Microsoft defends 'holistic' design of Xbox One: Is it sneaking a PC into the living room?

 

Although most of the anger directed at the new Xbox One has focused on Microsoft’s policies regarding second-hand games, the actual look of the new console has also been met with confusion.

Microsoft took to its blog yesterday to defend their new design, despite unflattering comparisons between the One and old fashioned VCRs.

“Xbox has always had something to say,” said Carl Ledbetter, creative director of Industrial Design for the One, “It’s always been bold with a strong personality.”

Ledbetter also designed the Xbox 360 S, and The Verge has been among those pointing out the similarities between the two designs.

Matte black features heavily in both, alongside a segmented construction and diagonal vents.

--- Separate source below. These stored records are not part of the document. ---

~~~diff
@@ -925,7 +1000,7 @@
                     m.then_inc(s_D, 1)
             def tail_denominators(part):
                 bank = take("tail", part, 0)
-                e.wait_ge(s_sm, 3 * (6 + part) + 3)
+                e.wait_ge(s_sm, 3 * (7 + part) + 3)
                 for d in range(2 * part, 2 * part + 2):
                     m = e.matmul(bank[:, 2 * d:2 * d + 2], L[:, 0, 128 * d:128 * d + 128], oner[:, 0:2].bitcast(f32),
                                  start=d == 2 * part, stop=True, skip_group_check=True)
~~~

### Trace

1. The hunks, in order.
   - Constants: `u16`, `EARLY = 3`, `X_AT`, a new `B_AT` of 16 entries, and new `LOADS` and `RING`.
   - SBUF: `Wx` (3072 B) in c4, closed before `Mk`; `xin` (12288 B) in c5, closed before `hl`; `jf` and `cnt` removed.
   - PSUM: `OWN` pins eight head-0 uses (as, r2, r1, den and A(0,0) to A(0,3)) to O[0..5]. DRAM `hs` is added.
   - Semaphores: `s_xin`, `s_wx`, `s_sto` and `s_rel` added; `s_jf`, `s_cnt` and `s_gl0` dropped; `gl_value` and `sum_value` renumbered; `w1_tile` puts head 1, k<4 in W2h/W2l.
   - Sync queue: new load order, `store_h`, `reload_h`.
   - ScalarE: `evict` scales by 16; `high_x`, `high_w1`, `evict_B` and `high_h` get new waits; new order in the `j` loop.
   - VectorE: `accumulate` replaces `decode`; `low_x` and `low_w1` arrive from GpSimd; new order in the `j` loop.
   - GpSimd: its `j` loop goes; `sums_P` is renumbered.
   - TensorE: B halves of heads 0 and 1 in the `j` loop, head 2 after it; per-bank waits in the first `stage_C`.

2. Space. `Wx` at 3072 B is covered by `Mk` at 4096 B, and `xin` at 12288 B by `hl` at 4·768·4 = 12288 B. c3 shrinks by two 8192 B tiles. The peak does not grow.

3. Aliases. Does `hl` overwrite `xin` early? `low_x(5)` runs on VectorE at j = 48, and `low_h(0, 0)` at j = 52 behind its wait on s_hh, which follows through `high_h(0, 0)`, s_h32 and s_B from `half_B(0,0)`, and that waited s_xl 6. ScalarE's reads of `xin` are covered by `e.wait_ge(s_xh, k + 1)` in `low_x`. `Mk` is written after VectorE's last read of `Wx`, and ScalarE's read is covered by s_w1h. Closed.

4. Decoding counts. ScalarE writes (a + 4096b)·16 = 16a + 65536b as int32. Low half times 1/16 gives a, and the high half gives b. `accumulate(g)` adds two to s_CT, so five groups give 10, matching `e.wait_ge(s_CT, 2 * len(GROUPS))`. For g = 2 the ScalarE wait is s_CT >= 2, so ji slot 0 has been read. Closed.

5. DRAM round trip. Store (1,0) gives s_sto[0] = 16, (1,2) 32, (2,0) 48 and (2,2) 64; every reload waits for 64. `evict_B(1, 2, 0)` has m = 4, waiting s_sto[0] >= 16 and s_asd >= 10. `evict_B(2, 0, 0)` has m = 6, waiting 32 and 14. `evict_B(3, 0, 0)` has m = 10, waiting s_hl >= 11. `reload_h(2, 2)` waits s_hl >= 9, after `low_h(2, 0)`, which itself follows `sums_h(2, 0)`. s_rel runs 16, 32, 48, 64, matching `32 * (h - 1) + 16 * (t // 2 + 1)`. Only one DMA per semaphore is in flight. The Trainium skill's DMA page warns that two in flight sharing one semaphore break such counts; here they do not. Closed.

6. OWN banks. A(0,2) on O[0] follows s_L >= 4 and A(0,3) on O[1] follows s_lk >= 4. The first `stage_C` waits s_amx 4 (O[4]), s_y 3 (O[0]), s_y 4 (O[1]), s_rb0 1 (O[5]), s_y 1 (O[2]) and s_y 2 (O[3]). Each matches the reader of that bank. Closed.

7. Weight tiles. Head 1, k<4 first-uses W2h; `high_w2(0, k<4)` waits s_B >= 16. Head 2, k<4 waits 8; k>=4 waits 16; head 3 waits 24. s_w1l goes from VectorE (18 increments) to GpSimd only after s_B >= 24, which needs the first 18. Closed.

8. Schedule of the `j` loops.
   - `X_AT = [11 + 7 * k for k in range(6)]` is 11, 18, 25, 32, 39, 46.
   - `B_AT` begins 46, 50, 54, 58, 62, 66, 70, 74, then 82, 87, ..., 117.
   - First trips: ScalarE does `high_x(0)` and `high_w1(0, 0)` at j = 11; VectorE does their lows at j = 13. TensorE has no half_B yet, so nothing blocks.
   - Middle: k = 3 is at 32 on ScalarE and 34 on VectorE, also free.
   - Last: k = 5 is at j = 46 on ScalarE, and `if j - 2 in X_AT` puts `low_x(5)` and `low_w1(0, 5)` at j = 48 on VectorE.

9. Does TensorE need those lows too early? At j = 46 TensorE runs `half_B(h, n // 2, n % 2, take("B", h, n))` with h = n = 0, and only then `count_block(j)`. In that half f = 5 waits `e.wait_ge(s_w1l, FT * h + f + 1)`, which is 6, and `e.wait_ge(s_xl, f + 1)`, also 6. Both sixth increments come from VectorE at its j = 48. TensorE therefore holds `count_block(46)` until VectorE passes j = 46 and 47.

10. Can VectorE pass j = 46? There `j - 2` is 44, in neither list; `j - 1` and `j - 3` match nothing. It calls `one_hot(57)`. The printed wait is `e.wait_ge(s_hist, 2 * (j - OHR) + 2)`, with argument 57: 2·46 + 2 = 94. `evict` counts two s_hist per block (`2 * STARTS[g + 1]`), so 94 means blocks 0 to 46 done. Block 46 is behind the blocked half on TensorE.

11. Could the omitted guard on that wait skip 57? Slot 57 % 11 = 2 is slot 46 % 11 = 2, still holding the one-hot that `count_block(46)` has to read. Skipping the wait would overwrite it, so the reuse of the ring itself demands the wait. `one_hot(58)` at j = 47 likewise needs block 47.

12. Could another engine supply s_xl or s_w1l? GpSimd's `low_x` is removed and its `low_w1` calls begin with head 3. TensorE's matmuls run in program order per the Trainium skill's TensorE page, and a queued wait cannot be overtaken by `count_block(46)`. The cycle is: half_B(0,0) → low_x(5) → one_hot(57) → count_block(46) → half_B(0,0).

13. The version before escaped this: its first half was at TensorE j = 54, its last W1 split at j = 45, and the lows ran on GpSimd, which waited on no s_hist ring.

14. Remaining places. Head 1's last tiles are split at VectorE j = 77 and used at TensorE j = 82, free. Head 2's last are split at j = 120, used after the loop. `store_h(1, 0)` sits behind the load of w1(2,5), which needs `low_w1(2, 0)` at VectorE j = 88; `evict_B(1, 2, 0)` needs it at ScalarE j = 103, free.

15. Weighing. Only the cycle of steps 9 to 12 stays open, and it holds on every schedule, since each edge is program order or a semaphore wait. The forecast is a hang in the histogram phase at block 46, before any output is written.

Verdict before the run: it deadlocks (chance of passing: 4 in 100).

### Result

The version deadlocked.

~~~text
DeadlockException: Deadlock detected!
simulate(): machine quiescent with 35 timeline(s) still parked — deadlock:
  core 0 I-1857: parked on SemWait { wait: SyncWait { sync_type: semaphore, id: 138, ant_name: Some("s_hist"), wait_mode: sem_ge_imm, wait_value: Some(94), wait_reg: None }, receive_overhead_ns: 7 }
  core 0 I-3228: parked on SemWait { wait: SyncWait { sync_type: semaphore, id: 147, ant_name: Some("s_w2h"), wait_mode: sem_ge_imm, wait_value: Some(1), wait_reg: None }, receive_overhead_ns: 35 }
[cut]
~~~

Microsoft describes the One as designed from a “holistic perspective” to create a sense of unity between “hardware and user interface.”

While this sort of ethos may not be the most apparent feature for consumers, the similarities between the One’s UI and that of Windows 8 and Surface are striking. They also show how Microsoft’s desire for a “holistic” system really means further collusion between its console and PC markets.

Calling the dashboard of the new Xbox One “an experience centred on simplicity and intuitive navigation” is fine if consumers are on board with the experience of using Windows 8, but – as a recent roll-back for the Windows 8.1 update of the OS show - this may be a fairly rare experience.

Many industry commentators have seen the new console as Microsoft’s attempt to sneak a PC into the living room, and the shared design language between the One’s UI and Windows 8 seem to confirm these suspicions.